De novo mutation in SLC25A22 gene: expansion of the clinical and electroencephalographic phenotype
Published in Journal of Neurogenetics, 2021
Antonio Gennaro Nicotera, Daniela Dicanio, Erica Pironti, Maria Bonsignore, Anna Cafeo, Stephanie Efthymiou, Patrizia Mondello, Vincenzo Salpietro, Henry Houlden, Gabriella Di Rosa
OS is a rare and severe disease affecting infants within the first 3 months of life. Tonic spasms are the most common seizures and can occur as a cluster or single episodes and be refractory to treatment. Focal and myoclonic seizures can also occur. The electroencephalogram (EEG) is characterized by a burst-suppression pattern both in waking and sleeping states (Mastrangelo & Leuzzi, 2012). OS phenotype caused by SLC25A22 mutations mostly overlaps with other OS forms associated with other genes’ mutations (i.e.: CDKL5 or ARX) (Sartori et al., 2011). It is featured by myoclonic seizures within the first month of life and late-onset tonic spasms, hypotonia, microcephaly, abnormal visual evoked potential (VEP), and electroretinogram (Mastrangelo & Leuzzi, 2012). EME is a rare epileptic encephalopathy characterized by erratic myoclonus and refractory partial seizures with neonatal or early infantile-onset and suppression-burst EEG pattern during sleep.
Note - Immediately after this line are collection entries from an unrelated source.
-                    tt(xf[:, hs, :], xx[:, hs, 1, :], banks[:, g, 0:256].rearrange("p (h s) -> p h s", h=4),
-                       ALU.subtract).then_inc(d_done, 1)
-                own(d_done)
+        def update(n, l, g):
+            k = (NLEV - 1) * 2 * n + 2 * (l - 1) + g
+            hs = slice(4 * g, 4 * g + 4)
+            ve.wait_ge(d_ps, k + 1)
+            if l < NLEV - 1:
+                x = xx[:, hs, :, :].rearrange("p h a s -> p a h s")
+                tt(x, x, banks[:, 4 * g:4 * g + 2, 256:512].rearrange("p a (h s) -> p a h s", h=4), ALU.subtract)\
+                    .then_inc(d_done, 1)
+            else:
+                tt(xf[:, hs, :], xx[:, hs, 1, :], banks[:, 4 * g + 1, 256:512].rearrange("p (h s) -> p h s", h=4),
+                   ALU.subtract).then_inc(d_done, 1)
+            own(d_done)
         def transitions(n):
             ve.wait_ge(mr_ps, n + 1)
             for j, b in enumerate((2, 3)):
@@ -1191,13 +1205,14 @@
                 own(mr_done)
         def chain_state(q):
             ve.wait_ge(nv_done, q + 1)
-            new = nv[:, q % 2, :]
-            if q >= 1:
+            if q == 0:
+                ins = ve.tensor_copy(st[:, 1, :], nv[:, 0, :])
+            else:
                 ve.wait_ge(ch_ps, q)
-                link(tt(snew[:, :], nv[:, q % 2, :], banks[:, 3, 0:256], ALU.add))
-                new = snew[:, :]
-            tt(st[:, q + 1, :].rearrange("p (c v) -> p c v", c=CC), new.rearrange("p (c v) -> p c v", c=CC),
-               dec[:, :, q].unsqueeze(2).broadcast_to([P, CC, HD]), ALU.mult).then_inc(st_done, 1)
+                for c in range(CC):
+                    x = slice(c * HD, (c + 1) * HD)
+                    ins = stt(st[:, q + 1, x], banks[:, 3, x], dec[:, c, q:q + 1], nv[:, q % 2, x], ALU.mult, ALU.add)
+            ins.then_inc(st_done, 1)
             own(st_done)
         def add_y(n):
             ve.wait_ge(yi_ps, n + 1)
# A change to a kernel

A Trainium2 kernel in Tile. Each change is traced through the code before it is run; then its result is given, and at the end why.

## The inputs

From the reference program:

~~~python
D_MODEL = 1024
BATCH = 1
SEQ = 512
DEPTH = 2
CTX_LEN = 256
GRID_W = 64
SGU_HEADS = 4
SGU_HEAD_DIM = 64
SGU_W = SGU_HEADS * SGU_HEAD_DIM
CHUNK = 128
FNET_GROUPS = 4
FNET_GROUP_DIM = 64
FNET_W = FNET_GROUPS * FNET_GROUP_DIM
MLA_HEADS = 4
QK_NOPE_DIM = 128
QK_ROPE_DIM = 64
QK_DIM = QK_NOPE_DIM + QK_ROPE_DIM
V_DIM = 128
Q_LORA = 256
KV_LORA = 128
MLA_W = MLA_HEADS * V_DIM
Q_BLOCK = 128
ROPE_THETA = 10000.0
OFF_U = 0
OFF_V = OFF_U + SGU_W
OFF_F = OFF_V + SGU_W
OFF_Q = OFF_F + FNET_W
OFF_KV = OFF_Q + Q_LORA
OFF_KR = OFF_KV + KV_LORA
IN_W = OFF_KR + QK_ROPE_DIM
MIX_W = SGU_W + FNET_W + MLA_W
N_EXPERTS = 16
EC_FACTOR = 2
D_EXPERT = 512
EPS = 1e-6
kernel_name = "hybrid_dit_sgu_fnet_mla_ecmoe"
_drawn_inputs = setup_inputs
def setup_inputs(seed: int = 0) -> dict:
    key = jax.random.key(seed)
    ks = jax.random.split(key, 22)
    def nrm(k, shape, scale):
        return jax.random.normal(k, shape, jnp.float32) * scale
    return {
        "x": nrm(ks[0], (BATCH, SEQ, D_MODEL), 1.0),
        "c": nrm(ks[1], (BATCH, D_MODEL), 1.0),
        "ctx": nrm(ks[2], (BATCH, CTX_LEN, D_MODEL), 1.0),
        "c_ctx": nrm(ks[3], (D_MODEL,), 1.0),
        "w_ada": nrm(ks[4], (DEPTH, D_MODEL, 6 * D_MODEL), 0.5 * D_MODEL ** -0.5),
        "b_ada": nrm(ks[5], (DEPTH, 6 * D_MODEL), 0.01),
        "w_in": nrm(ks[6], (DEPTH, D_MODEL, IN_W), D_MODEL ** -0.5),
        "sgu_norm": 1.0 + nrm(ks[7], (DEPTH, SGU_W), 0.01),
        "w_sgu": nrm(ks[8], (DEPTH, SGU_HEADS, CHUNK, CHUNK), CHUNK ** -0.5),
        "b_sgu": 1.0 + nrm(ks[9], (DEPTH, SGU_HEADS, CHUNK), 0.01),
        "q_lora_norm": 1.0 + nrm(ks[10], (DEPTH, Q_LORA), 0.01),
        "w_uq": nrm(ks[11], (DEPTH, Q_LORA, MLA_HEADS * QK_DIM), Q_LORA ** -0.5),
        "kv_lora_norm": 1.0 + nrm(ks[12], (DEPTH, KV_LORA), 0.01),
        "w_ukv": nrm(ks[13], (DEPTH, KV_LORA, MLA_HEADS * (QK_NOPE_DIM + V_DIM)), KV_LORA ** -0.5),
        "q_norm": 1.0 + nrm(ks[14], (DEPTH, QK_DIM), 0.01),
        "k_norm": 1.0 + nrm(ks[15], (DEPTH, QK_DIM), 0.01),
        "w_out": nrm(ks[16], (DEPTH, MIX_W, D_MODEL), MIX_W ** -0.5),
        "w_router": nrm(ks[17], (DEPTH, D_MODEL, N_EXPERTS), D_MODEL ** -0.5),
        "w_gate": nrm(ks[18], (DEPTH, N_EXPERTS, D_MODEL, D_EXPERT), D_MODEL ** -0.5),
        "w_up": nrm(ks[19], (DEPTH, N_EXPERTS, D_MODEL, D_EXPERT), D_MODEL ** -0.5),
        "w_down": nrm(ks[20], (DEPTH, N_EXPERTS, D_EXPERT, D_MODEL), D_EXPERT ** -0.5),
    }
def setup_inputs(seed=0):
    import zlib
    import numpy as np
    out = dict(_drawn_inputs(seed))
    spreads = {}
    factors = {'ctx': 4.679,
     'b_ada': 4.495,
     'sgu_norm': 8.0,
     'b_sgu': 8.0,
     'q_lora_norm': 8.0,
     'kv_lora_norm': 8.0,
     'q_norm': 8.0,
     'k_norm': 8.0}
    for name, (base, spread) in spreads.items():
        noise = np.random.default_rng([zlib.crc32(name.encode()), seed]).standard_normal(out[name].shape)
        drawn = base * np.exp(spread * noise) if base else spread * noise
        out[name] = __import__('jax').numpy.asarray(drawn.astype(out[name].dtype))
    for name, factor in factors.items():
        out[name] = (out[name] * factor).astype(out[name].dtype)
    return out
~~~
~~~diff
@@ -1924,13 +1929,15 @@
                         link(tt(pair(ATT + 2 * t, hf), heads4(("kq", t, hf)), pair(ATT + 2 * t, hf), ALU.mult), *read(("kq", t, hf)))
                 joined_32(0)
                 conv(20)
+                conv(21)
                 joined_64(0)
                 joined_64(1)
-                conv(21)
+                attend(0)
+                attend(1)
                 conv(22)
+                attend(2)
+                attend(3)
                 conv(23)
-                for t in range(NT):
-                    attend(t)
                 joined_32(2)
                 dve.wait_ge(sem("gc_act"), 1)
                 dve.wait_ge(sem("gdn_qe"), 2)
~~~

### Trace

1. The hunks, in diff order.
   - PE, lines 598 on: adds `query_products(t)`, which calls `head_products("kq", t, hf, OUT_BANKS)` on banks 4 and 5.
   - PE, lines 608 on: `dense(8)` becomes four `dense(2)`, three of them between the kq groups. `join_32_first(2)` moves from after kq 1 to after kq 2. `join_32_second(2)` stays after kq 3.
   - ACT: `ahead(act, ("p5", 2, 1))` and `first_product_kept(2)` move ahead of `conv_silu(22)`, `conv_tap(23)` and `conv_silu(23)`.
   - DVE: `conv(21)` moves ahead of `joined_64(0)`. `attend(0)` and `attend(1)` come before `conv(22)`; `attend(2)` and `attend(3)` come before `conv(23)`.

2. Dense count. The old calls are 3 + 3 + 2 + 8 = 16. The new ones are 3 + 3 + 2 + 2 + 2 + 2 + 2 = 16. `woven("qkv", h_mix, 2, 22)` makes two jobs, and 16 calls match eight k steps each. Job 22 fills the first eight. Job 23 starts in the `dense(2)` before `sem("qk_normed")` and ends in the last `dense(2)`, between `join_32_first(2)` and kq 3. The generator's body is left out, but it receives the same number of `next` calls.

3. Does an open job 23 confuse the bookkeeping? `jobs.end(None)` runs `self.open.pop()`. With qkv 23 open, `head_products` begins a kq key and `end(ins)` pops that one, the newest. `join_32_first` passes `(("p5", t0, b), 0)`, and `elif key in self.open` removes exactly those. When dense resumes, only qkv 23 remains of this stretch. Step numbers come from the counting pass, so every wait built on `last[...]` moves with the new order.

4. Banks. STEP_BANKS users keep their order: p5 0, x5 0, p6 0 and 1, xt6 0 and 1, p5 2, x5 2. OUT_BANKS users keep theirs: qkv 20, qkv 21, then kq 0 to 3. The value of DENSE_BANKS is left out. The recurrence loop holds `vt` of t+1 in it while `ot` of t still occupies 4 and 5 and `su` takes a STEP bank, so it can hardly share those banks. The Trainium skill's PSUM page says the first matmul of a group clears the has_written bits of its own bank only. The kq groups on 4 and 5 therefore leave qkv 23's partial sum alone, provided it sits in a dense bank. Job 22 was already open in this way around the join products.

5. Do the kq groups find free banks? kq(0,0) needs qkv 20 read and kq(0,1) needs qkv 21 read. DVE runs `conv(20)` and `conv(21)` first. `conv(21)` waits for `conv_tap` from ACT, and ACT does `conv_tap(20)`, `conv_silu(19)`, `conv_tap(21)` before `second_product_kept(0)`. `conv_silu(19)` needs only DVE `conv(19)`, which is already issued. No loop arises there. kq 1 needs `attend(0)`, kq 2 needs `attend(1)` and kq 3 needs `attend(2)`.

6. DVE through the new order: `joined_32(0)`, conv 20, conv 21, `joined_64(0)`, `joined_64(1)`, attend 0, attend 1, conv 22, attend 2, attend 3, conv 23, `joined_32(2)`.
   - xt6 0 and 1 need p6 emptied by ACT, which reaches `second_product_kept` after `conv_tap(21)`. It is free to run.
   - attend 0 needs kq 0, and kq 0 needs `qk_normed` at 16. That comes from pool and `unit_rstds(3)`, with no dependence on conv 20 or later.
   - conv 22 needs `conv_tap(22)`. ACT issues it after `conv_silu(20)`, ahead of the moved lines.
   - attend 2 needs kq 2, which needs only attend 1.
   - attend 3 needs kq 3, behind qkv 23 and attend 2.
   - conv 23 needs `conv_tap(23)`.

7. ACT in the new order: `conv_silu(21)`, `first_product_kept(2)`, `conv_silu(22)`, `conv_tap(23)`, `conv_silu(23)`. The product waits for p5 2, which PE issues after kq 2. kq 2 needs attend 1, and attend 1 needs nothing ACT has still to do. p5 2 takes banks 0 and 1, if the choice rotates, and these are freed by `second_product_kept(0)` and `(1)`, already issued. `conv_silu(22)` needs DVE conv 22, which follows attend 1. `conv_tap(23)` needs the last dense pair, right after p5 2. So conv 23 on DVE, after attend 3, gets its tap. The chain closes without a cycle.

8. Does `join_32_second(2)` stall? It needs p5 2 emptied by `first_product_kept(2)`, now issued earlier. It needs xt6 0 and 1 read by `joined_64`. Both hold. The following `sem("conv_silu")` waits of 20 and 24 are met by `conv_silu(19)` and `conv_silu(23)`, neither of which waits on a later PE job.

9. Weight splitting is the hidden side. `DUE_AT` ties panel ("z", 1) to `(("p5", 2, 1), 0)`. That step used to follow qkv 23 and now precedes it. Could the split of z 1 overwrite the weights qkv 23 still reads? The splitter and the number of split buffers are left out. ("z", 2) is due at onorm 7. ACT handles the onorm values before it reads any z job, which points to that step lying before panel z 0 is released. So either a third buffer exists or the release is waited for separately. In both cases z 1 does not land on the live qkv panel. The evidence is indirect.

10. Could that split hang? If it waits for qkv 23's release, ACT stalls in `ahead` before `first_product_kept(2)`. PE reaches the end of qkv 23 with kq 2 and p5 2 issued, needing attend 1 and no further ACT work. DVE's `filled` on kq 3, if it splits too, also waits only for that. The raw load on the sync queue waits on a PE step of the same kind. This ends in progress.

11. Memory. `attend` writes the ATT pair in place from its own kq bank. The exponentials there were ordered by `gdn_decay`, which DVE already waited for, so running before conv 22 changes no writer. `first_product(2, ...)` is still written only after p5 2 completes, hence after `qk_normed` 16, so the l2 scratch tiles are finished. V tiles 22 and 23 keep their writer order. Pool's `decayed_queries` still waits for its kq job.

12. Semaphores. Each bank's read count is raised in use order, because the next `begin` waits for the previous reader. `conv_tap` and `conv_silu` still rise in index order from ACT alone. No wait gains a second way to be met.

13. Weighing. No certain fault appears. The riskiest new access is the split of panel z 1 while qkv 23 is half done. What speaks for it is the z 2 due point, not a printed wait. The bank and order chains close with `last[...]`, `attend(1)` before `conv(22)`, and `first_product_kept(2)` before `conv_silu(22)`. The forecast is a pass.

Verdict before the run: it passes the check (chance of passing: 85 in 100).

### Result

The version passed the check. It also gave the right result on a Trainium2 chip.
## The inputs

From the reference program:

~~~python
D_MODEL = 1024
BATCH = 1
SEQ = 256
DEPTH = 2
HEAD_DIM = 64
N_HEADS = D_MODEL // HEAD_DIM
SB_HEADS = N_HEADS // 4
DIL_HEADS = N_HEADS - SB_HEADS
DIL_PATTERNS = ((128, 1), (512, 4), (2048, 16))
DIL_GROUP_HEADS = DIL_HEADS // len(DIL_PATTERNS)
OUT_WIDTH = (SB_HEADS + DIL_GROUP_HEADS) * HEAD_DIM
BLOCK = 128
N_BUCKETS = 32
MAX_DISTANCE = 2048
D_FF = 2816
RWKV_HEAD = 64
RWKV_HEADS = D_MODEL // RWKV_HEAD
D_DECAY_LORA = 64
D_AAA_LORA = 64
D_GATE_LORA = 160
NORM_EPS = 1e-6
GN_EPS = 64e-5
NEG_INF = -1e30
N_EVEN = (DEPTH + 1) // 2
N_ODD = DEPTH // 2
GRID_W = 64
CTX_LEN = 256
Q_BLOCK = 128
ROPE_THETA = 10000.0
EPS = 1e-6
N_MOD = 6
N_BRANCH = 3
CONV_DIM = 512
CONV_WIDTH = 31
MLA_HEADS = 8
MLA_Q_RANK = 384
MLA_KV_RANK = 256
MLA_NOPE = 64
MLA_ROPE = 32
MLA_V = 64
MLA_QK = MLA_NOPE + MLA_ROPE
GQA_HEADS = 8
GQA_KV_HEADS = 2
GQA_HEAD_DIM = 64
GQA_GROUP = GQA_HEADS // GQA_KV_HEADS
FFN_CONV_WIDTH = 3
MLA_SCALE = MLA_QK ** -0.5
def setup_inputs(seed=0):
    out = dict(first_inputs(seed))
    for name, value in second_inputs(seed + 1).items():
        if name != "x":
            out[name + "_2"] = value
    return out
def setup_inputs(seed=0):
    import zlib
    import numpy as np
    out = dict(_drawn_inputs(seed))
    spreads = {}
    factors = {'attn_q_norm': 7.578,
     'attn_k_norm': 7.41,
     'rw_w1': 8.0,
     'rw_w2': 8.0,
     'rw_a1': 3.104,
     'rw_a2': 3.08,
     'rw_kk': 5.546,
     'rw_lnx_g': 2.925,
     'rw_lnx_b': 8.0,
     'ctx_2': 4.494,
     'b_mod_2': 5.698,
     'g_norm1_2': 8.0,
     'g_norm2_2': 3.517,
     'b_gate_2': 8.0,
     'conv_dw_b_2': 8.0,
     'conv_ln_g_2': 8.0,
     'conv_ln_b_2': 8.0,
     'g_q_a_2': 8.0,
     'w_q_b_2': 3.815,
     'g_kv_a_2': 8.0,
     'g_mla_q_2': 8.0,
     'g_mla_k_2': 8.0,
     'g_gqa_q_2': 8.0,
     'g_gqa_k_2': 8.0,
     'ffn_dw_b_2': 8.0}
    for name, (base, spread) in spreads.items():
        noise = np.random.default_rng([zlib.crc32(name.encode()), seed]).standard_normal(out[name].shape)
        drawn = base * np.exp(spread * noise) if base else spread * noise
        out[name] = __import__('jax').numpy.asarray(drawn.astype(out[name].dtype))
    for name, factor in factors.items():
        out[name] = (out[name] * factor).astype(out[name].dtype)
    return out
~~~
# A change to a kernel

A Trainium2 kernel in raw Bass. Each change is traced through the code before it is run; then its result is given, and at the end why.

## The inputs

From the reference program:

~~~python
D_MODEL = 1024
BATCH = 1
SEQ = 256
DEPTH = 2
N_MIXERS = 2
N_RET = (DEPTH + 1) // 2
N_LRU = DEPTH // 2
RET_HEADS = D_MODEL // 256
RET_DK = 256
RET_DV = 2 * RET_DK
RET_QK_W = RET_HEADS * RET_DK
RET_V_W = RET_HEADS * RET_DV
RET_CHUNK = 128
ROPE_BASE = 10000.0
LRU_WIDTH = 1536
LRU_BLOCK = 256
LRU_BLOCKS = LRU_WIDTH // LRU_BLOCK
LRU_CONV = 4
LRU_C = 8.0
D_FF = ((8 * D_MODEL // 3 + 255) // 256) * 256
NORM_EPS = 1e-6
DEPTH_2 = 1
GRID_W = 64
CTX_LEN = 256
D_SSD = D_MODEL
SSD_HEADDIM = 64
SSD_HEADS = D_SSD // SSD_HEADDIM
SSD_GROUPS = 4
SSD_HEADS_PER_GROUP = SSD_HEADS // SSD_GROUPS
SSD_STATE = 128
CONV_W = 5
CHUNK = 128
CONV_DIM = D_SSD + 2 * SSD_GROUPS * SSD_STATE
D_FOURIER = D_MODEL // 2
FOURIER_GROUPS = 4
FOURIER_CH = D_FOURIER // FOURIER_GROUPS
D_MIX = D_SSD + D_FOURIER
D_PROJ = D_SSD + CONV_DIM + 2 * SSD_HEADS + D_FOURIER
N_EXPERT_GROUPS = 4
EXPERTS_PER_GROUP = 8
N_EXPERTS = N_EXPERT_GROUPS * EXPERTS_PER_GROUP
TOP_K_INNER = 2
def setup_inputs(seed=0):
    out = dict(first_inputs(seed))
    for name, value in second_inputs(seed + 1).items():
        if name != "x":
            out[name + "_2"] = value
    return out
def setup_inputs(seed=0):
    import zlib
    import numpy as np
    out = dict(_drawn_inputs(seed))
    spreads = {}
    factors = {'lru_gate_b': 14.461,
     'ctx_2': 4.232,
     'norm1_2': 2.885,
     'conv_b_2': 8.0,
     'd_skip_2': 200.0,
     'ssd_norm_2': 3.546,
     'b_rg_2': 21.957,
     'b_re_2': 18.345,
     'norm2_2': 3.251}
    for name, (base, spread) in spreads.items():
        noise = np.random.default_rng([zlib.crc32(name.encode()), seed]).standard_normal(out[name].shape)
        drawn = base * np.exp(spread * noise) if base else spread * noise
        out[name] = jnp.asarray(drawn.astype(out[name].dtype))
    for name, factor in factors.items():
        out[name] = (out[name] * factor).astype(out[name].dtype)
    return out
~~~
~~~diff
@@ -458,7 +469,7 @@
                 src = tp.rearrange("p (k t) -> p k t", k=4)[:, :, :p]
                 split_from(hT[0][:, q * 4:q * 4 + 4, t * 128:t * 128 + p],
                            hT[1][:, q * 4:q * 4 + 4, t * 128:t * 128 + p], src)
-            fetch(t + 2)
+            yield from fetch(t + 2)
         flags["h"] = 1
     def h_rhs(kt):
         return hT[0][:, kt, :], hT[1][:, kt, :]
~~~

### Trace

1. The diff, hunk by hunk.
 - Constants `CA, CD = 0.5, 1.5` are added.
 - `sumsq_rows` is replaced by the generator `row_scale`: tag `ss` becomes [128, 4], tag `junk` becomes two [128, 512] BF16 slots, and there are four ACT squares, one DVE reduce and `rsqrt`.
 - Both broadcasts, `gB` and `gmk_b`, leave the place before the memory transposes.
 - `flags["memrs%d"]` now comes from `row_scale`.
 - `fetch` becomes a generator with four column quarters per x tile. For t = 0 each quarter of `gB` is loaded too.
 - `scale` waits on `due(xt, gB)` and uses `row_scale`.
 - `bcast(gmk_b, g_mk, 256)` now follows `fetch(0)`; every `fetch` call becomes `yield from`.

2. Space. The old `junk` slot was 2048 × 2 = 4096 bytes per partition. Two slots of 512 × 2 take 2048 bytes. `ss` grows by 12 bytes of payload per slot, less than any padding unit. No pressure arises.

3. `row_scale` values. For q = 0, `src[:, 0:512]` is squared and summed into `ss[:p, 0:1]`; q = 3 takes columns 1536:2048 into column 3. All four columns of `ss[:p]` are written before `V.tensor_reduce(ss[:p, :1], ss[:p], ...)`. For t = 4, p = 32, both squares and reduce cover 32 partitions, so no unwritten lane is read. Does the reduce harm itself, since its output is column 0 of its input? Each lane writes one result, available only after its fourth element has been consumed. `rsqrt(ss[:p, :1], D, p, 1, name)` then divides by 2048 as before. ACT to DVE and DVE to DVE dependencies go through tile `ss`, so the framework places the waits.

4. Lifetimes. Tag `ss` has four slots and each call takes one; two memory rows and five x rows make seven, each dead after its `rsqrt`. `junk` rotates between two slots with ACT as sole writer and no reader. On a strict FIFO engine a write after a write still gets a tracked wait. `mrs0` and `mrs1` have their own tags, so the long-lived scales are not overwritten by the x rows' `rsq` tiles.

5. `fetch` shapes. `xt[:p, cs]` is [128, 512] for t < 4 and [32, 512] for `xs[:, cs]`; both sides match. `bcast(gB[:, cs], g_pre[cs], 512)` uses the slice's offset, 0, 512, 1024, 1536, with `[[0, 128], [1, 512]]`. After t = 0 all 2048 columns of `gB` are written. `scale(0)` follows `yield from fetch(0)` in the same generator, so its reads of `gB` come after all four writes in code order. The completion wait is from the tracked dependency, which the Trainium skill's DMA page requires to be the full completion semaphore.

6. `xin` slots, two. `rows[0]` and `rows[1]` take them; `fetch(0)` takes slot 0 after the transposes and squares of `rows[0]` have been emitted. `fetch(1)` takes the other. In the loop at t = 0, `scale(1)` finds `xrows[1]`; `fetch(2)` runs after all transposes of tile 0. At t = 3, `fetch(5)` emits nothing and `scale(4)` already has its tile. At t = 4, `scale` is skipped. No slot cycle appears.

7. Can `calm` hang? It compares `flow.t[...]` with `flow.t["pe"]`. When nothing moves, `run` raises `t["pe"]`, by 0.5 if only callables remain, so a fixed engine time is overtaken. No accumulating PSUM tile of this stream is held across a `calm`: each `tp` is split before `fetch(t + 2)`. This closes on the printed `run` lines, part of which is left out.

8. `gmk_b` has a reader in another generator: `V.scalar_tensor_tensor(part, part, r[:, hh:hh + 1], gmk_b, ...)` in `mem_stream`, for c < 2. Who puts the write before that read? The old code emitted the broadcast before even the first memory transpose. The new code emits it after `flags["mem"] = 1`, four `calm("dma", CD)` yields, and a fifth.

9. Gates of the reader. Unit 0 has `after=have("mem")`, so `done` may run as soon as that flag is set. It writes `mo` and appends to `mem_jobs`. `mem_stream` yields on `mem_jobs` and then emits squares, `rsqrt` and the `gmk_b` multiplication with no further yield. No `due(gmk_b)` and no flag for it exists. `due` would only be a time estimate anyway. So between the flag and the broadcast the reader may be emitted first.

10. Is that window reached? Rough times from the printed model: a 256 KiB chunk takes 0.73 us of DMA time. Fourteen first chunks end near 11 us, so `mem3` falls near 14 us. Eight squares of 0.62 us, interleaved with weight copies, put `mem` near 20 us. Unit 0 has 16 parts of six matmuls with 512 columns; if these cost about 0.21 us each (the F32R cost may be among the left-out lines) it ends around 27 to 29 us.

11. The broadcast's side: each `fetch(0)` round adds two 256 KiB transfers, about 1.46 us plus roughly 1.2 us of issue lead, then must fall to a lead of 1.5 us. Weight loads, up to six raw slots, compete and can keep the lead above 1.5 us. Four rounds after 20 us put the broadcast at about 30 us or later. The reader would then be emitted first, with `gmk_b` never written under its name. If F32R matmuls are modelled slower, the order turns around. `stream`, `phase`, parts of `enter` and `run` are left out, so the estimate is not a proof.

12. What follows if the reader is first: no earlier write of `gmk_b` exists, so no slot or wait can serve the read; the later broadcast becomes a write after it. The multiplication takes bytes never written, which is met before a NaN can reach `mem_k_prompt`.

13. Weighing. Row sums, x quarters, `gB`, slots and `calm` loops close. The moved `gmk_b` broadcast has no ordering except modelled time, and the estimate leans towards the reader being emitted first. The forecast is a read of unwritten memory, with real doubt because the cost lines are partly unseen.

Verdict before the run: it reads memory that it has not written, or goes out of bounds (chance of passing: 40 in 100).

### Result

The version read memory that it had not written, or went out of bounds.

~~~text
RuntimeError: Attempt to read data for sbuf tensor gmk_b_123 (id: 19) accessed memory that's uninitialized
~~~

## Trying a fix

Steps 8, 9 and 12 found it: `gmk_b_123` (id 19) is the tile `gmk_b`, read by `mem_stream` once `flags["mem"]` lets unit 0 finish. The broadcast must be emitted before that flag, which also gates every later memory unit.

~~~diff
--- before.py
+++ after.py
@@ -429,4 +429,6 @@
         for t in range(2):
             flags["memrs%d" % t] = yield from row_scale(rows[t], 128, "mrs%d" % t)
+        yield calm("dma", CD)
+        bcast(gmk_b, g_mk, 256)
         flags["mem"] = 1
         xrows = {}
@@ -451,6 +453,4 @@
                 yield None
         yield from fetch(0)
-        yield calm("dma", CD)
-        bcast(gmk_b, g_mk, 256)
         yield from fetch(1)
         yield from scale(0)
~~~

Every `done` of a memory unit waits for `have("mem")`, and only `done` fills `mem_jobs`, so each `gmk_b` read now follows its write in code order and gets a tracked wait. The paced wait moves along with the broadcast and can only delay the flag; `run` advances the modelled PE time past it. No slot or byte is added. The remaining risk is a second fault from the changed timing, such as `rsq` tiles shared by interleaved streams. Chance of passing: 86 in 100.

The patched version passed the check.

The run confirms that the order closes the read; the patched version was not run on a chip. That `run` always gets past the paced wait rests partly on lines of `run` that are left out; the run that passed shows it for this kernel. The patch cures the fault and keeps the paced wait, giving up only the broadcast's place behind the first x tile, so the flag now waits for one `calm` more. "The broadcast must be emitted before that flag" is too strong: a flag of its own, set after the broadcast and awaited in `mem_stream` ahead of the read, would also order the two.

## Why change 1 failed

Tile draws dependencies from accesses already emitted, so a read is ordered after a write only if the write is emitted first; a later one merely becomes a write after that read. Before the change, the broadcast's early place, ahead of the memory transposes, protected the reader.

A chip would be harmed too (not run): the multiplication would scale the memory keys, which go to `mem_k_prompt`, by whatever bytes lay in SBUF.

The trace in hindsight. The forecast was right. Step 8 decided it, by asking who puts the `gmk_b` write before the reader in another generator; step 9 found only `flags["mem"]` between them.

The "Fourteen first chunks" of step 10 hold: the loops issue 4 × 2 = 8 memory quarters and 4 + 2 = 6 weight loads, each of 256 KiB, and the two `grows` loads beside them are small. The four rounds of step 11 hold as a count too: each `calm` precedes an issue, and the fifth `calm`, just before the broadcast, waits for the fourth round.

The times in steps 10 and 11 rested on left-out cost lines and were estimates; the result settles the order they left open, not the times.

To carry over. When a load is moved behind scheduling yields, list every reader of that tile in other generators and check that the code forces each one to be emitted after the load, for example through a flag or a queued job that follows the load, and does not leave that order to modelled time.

EME may be caused by metabolic disorders, such as non-ketotic hyperglycinemia and organic acidemias, or genetic disorders due to mutations in ERBB4, SIK1, SLC25A22, KCNQ2 and GABRB2 genes (Giacomini et al., 2019; Mastrangelo & Leuzzi, 2012). MMPSI is a severe and rare epileptic encephalopathy. EEG abnormalities involve different regions of the brain, migrating from one region to another one and leading to focal seizures, which are typically multifocal, independent, and drug-resistant. To date, KCNT1, PLCB1, SCN1A, SCN8A, TBC1D24 and SLC25A22 are the genes associated with MMPSI (Poduri et al., 2013; Striano, Coppola, Zara, & Nabbout, 2014).